Segment Start: Given data

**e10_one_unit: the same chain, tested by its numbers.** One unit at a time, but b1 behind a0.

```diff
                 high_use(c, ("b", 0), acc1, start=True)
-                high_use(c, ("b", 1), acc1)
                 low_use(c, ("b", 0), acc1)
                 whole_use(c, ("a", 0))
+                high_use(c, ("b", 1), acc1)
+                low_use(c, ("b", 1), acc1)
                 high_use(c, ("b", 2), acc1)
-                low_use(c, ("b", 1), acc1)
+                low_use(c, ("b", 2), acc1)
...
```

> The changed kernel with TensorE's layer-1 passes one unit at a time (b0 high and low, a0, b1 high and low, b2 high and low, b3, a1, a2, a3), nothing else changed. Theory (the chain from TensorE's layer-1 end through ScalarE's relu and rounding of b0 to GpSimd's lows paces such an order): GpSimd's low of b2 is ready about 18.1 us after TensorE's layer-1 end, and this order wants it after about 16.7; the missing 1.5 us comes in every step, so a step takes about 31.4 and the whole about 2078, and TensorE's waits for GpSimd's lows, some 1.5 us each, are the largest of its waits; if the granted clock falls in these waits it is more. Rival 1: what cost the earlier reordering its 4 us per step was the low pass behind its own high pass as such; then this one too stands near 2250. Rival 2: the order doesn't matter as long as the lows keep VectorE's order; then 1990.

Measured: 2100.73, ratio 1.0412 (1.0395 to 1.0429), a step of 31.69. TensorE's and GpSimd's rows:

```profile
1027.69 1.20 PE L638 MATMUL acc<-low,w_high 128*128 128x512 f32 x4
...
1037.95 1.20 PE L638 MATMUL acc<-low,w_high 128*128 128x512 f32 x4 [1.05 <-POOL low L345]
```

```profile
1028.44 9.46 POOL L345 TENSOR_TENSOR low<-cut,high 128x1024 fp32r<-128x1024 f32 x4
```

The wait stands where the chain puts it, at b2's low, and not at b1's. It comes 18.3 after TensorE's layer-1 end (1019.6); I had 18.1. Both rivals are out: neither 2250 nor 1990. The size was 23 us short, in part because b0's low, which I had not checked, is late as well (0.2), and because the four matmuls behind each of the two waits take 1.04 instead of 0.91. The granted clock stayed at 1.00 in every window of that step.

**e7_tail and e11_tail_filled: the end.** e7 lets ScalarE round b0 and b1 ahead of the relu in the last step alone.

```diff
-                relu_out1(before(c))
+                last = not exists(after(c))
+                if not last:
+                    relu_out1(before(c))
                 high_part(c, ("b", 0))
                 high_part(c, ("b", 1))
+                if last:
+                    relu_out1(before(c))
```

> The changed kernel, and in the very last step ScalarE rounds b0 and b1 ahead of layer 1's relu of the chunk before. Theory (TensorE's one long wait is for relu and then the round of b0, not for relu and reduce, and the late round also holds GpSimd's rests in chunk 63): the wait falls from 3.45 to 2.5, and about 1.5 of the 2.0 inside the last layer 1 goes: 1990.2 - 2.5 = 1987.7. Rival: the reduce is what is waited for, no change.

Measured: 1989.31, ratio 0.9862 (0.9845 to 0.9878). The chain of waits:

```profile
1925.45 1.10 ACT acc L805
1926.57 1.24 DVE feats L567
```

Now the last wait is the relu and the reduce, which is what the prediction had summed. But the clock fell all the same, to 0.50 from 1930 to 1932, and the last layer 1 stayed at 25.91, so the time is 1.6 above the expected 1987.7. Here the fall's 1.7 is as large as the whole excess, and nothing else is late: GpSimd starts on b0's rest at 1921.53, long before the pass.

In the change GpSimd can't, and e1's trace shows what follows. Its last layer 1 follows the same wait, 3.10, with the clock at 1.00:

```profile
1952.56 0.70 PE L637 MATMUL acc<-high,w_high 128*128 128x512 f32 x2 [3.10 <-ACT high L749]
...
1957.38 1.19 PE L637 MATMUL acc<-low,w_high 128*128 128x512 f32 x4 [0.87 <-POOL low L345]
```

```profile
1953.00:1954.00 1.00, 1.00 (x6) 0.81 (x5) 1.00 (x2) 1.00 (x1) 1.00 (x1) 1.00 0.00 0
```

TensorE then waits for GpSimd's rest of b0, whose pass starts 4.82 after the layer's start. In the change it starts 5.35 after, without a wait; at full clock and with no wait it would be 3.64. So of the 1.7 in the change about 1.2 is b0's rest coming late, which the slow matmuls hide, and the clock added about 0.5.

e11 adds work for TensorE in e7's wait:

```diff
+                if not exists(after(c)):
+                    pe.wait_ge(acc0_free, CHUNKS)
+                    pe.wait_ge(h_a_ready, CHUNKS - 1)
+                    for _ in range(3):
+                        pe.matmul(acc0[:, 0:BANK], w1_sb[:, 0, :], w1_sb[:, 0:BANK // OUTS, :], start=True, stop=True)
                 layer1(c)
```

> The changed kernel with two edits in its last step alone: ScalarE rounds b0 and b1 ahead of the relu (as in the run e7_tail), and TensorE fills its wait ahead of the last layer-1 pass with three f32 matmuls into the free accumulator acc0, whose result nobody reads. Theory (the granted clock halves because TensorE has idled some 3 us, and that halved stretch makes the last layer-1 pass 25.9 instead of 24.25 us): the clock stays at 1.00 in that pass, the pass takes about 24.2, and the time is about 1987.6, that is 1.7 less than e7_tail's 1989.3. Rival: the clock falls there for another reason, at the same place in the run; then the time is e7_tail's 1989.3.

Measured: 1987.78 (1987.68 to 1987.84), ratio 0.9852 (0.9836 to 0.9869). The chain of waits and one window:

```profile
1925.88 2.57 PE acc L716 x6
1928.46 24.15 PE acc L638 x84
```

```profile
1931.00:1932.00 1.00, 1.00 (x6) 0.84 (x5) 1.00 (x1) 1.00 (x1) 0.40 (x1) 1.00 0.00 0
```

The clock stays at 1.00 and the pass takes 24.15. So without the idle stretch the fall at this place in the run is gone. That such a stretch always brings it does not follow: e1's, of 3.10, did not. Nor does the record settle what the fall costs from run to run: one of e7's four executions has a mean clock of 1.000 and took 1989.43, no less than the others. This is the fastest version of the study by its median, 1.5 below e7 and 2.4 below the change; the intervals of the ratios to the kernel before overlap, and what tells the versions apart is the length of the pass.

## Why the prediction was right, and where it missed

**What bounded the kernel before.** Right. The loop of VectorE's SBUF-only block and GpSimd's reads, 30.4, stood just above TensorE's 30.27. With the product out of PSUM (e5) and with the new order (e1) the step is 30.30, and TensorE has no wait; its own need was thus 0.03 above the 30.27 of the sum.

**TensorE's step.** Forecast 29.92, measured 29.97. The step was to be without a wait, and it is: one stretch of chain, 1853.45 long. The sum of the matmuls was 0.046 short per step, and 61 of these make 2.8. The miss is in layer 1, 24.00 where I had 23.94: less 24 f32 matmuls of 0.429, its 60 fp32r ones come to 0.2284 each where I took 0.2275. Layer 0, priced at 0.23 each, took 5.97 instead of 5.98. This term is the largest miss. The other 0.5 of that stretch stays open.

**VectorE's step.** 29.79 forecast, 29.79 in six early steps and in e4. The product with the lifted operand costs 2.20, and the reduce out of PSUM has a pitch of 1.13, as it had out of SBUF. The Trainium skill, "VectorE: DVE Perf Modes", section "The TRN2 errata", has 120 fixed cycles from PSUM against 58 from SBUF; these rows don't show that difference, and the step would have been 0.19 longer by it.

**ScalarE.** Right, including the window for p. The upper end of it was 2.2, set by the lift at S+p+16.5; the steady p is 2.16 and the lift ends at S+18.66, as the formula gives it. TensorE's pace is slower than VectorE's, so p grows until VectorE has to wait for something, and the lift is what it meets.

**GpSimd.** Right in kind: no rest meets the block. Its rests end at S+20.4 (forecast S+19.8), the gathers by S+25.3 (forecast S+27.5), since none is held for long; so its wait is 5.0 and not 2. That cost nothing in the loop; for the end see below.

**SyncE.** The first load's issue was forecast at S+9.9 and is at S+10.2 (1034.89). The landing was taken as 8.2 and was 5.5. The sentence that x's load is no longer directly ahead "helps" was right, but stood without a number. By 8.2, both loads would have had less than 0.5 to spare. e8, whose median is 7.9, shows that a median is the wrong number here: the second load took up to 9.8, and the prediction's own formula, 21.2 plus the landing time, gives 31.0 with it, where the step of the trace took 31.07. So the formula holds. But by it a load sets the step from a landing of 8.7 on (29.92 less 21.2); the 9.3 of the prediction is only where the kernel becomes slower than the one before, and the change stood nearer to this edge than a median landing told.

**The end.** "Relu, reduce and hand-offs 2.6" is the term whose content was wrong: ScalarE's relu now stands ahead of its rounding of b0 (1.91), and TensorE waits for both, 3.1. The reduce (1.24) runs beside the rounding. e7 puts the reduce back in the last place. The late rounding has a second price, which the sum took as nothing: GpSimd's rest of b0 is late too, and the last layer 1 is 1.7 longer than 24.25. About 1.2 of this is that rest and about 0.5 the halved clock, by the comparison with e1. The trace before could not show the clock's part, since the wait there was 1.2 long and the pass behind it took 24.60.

Segment End: Given data

Assigned task ::
The answer should be all lines from the entries above that hold the word "order".

Completed exercise ::
> The changed kernel with TensorE's layer-1 passes one unit at a time (b0 high and low, a0, b1 high and low, b2 high and low, b3, a1, a2, a3), nothing else changed. Theory (the chain from TensorE's layer-1 end through ScalarE's relu and rounding of b0 to GpSimd's lows paces such an order): GpSimd's low of b2 is ready about 18.1 us after TensorE's layer-1 end, and this order wants it after about 16.7; the missing 1.5 us comes in every step, so a step takes about 31.4 and the whole about 2078, and TensorE's waits for GpSimd's lows, some 1.5 us each, are the largest of its waits; if the granted clock falls in these waits it is more. Rival 1: what cost the earlier reordering its 4 us per step was the low pass behind its own high pass as such; then this one too stands near 2250. Rival 2: the order doesn't matter as long as the lows keep VectorE's order; then 1990.
**What bounded the kernel before.** Right. The loop of VectorE's SBUF-only block and GpSimd's reads, 30.4, stood just above TensorE's 30.27. With the product out of PSUM (e5) and with the new order (e1) the step is 30.30, and TensorE has no wait; its own need was thus 0.03 above the 30.27 of the sum.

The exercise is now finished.